Ci siamo accorti che è una faccenda seria e impegnativa: mette in crisi il carisma e la sua funzione di ricostruttore autentico di speranza.
La corresponsabilità ci chiede di riscoprire il carisma e quindi la fedeltà, superando troppe prospettive autoreferenziali ed eccessivamente deduttive e sicure. Però ci chiede un lavoro competente e qualificato, proprio come ci è stato ricordato con tanta raffinatezza. E’ interessante: siamo partiti da esigenze di sopravvivenza funzionale e abbiamo scoperto il mistero della nostra vocazione che ci avvolge; di qui torniamo a dirci le cose in modo concreto e verificabile.

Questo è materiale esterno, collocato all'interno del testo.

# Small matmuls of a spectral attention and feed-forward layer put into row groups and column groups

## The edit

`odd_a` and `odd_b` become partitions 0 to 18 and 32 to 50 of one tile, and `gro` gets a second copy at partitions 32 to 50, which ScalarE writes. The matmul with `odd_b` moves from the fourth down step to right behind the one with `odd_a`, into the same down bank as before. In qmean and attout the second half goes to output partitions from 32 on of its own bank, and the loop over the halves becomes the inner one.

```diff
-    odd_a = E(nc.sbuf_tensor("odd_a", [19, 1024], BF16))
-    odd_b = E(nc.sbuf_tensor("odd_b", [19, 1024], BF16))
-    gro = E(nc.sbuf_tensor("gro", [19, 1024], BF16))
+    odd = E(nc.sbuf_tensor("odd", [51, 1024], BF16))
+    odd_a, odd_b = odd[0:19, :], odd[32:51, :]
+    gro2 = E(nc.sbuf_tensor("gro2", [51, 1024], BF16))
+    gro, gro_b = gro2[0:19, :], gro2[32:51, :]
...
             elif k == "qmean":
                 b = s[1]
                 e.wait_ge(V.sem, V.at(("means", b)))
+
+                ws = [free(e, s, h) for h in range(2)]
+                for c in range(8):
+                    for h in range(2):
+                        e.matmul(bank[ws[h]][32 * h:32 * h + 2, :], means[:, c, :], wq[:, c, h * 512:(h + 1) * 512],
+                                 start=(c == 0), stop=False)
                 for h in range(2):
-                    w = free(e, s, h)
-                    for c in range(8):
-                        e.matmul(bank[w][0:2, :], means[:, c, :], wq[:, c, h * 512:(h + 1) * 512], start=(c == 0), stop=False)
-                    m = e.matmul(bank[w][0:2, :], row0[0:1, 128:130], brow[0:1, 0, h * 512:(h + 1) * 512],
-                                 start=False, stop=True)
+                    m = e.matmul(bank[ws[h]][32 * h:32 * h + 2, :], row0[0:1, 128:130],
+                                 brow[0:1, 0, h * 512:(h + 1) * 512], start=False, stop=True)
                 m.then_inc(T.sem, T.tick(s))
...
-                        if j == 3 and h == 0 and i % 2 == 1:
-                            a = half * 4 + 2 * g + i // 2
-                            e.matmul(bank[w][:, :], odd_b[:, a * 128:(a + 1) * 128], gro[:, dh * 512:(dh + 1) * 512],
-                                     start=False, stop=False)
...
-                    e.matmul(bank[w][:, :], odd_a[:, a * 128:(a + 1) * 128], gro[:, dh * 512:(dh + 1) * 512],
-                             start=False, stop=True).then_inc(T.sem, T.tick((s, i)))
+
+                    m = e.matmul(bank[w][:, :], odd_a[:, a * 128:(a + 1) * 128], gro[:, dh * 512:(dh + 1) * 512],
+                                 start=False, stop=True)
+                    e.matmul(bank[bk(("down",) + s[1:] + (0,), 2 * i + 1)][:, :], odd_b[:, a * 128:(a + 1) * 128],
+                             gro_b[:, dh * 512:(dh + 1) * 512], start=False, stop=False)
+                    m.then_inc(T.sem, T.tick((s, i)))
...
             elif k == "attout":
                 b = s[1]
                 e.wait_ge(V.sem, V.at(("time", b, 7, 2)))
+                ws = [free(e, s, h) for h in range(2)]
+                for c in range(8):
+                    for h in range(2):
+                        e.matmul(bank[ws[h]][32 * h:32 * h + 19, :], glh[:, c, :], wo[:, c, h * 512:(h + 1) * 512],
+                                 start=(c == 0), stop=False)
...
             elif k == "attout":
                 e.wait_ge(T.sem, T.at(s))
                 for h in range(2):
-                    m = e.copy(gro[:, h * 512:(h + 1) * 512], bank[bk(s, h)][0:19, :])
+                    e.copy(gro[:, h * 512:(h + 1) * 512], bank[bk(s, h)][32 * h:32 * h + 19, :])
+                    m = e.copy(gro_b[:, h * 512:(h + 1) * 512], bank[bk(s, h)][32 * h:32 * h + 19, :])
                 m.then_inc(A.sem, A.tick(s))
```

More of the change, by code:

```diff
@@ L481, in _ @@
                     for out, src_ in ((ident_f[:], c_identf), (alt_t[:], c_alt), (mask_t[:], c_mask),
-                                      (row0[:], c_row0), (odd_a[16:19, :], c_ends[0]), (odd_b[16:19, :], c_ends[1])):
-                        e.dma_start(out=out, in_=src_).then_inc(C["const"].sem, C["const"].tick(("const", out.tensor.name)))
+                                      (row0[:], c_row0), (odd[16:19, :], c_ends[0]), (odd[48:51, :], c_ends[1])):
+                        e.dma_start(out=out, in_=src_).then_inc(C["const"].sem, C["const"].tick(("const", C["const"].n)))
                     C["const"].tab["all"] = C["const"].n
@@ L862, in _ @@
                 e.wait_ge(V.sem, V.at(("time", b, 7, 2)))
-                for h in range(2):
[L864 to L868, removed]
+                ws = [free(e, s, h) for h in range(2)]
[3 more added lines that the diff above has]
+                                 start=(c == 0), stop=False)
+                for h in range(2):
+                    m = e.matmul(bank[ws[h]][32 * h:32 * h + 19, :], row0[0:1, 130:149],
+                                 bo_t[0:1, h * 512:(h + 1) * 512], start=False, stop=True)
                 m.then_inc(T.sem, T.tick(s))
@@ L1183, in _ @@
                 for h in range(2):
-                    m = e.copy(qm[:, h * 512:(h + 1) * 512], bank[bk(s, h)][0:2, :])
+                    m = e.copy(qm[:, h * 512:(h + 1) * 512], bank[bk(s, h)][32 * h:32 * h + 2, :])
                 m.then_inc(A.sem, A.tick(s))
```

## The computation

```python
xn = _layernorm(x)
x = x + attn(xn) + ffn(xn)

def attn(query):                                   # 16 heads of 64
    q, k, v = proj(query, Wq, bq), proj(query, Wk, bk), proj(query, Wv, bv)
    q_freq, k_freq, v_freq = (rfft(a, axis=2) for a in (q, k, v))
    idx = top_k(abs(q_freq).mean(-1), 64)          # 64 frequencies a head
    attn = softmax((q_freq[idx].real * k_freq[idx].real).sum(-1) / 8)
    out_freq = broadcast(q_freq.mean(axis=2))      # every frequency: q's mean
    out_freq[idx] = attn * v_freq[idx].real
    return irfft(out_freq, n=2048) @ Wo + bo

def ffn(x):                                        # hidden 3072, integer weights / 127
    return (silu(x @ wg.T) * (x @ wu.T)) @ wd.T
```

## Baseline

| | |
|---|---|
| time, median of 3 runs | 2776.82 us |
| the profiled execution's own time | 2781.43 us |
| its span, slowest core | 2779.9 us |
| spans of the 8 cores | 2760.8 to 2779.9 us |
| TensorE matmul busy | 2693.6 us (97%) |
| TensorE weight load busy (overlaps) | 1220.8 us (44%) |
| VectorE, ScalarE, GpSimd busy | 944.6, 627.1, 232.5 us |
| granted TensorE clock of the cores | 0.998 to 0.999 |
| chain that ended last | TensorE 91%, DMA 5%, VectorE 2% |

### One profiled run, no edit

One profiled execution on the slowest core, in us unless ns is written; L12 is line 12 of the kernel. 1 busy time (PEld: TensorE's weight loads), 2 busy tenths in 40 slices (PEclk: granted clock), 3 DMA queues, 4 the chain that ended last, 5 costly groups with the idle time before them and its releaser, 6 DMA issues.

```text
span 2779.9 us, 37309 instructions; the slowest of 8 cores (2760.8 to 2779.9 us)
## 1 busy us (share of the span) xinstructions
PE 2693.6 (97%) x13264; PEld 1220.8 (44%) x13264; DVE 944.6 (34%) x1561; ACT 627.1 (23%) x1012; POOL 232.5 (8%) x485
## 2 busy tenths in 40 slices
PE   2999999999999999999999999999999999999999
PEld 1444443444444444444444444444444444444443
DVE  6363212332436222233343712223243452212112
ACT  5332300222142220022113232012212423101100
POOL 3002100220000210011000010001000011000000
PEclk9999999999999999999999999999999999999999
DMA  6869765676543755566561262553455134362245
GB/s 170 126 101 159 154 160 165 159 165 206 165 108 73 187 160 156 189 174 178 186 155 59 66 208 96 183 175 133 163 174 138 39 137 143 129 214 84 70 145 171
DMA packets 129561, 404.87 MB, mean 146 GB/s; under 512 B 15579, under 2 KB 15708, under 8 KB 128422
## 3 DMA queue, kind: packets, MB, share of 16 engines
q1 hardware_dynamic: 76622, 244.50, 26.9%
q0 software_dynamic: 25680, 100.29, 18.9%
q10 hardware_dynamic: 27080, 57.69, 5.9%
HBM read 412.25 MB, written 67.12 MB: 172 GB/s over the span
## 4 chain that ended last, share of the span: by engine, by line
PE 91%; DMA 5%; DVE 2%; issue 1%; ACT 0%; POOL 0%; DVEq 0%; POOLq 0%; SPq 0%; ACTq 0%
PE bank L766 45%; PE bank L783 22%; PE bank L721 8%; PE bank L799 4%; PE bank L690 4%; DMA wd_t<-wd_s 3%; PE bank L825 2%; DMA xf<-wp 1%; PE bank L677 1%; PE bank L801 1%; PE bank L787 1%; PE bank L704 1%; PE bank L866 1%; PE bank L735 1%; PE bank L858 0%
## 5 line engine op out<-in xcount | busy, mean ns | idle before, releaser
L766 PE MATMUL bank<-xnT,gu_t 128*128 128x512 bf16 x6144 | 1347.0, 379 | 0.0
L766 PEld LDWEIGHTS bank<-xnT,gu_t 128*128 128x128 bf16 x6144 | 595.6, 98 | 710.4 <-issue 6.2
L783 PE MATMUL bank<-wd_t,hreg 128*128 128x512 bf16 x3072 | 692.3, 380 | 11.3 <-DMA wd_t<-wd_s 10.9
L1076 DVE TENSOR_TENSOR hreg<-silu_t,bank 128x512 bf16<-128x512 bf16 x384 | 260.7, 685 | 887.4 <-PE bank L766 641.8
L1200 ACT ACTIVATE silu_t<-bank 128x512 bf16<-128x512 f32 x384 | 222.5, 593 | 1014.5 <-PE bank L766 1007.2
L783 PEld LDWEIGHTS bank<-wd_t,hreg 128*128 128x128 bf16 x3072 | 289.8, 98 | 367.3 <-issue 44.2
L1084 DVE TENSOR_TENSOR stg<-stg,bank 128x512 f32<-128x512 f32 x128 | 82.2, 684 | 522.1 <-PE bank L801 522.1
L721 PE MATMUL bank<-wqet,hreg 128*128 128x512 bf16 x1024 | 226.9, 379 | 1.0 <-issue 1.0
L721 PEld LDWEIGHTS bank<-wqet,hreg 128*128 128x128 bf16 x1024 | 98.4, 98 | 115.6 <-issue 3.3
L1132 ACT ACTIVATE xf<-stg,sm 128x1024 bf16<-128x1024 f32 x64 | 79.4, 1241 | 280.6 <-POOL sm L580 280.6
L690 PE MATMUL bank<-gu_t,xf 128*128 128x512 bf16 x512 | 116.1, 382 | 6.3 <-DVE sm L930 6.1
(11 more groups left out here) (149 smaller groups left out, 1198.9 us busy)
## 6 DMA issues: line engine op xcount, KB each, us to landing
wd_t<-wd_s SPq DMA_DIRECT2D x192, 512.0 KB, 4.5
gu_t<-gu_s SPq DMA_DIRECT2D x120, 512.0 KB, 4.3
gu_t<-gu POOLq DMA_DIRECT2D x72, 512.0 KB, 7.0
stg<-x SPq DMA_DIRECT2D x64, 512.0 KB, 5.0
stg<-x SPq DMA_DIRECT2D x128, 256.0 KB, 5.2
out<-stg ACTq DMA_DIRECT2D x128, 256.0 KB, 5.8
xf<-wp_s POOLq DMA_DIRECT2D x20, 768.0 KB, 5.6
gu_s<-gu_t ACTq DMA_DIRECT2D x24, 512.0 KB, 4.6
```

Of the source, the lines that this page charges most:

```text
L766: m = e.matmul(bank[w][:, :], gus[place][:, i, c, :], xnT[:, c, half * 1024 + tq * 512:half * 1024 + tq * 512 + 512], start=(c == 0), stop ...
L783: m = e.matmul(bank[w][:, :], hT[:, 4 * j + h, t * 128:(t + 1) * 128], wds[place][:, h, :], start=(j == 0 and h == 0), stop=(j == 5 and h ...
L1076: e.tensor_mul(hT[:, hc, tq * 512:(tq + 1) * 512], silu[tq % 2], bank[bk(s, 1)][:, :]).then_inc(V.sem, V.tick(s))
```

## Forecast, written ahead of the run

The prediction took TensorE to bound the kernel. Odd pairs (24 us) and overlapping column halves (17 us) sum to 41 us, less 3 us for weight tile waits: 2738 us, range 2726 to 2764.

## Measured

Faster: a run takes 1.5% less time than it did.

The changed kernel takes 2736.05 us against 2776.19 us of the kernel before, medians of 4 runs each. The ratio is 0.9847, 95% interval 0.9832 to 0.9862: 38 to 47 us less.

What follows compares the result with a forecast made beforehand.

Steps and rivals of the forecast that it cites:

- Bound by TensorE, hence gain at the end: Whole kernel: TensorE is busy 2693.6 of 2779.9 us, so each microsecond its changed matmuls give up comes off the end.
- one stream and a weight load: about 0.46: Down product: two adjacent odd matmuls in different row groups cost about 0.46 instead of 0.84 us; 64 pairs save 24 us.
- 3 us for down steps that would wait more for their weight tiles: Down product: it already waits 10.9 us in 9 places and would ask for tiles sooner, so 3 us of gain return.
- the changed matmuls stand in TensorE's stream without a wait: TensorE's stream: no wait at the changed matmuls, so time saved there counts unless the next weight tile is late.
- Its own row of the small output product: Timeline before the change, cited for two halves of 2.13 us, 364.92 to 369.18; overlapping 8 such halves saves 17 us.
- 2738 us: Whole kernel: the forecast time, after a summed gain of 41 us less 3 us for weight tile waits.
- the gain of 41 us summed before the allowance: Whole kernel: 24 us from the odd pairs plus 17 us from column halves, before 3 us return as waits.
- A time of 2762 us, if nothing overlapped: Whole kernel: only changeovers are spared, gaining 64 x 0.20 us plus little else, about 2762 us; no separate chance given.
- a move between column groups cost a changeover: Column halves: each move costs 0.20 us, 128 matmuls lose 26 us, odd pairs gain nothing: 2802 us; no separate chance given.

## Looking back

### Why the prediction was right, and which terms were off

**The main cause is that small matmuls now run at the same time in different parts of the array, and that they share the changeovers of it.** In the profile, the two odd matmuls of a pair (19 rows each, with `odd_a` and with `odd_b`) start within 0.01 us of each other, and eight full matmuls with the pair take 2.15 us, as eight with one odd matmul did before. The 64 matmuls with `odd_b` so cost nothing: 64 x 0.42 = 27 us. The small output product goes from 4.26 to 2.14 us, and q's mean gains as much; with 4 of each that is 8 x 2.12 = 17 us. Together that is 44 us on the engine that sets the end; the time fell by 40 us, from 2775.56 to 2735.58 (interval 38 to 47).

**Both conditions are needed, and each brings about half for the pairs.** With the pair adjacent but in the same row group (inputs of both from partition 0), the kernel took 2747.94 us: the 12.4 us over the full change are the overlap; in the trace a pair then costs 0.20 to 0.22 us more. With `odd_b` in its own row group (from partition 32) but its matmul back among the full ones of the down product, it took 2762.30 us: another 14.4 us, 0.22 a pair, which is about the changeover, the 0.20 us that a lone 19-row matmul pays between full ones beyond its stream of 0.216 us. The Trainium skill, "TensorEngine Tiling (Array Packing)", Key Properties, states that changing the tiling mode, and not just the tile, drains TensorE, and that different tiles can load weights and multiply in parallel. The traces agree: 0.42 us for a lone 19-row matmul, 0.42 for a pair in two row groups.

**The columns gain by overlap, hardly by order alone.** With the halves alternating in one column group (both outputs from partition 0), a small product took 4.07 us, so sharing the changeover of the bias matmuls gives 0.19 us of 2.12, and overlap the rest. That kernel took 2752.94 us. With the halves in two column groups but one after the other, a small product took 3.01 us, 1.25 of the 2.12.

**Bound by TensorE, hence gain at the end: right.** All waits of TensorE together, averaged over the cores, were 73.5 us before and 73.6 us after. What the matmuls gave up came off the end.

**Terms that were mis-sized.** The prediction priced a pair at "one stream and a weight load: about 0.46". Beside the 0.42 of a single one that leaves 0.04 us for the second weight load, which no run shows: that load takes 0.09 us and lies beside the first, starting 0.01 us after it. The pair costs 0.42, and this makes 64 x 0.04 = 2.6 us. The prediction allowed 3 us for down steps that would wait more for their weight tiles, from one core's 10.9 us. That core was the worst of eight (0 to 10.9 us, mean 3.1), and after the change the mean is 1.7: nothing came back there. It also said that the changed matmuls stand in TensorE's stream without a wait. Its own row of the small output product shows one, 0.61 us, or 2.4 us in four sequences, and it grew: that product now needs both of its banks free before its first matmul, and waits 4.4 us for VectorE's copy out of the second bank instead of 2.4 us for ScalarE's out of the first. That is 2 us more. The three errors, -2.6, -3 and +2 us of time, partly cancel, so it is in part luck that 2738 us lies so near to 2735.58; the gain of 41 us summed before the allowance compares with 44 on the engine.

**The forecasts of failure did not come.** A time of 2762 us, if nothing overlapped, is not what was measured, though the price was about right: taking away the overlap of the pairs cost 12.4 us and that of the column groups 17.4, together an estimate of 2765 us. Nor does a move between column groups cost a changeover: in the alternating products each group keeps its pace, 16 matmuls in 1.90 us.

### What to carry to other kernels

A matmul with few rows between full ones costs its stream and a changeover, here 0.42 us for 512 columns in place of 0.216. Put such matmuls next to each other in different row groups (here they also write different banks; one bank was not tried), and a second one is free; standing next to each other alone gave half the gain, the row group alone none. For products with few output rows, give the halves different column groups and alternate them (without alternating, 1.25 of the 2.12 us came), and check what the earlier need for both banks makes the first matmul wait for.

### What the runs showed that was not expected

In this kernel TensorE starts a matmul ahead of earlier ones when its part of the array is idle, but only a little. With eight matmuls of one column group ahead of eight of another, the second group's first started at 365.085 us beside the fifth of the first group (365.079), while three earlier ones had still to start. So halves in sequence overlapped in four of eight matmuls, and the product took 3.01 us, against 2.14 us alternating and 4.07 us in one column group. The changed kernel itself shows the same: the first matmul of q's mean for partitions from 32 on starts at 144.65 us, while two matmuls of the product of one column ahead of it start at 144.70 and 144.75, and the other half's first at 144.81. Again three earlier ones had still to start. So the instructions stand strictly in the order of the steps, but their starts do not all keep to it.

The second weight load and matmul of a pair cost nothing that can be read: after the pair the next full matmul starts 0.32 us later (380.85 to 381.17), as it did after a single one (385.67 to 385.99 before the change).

Non vi sembra una delle scelte più belle della spiritualità salesiana?

3. L’unica strada praticabile: l’educazione
Per ricostruire la speranza di strade praticabili ce ne sono molte. Tutte innegabilmente preziose: per questo la corresponsabilità non è solo tra persone ma avvolge anche gli stili di presenza.
Don Bosco ce ne ha consegnata una, come la sua tipica e prediletta: l’educazione. Voi FMA l’avete come dono costitutivo fondamentale. Noi preti abbiamo il ministero ordinato e tutto quello che l’evento comporta… e qualche volta ci fidiamo persino troppo. Voi avete l’educazione come sacramento della presenza operosa del Dio di Gesù.
Io credo che debba essere rilanciato con forza, proprio dalla provocazione della crisi di speranza, contro ogni nostalgia.
In tempi di crisi abbondano profeti di nostalgie verso gli effetti sicuri, i rimedi infallibili, le promesse inverificabili. Ne ho tanta paura: servono a distruggere la speranza. Qualcuno tenta queste strade e così affoga più tragicamente o rinuncia a pensare… come quel bel tipo che pensava di salvarsi dalle sabbie mobili tirandosi in su dai propri capelli. 
Sono convinto che dobbiamo aiutarci tutti a riscoprire la forza trasformatrice dell’educazione.
Non è né alternativa all’evangelizzazione né tantomeno strumento per o di evangelizzazione: è una sua dimensione irrinunciabile ed una condizione per restituire al vangelo il dono di essere bella notizia per la vita e la speranza

4. Quale educazione?
La grossa questione è: educazione sì… ma quale educazione?
Oggi molti credono all’educazione… ma poi si dividono sulle prassi concrete… dunque fanno atti di fede molto diversi sull’educazione stessa. La corresponsabilità chiede la fatica di costruire un progetto comune.
Lo facciamo non copiando il carisma, ma riscoprendolo dalle provocazioni dell’oggi. Ci ha aiutato molto le riflessioni offerte. Qualche piccolo tentativo ha fatto anch’io nel mio modesto contributo.
Dobbiamo davvero pensarci. E le FMA hanno strumenti, persone, istituzioni che sono un dono per tutti noi.
Io la penso così e a conclusione di questo mio piccolo servizio vi consegno è il mio punto di vista: educare è istituire una relazione tra soggetti diversi (felici… di essere differenti), attraverso cui essi si scambiano frammenti riflessi e motivati di vissuto, per restituirsi reciprocamente quella gioia di vivere, quella libertà di sperare, quella capacità e responsabilità di essere protagonisti della propria e altrui storia, di cui purtroppo siamo continuamente deprivati.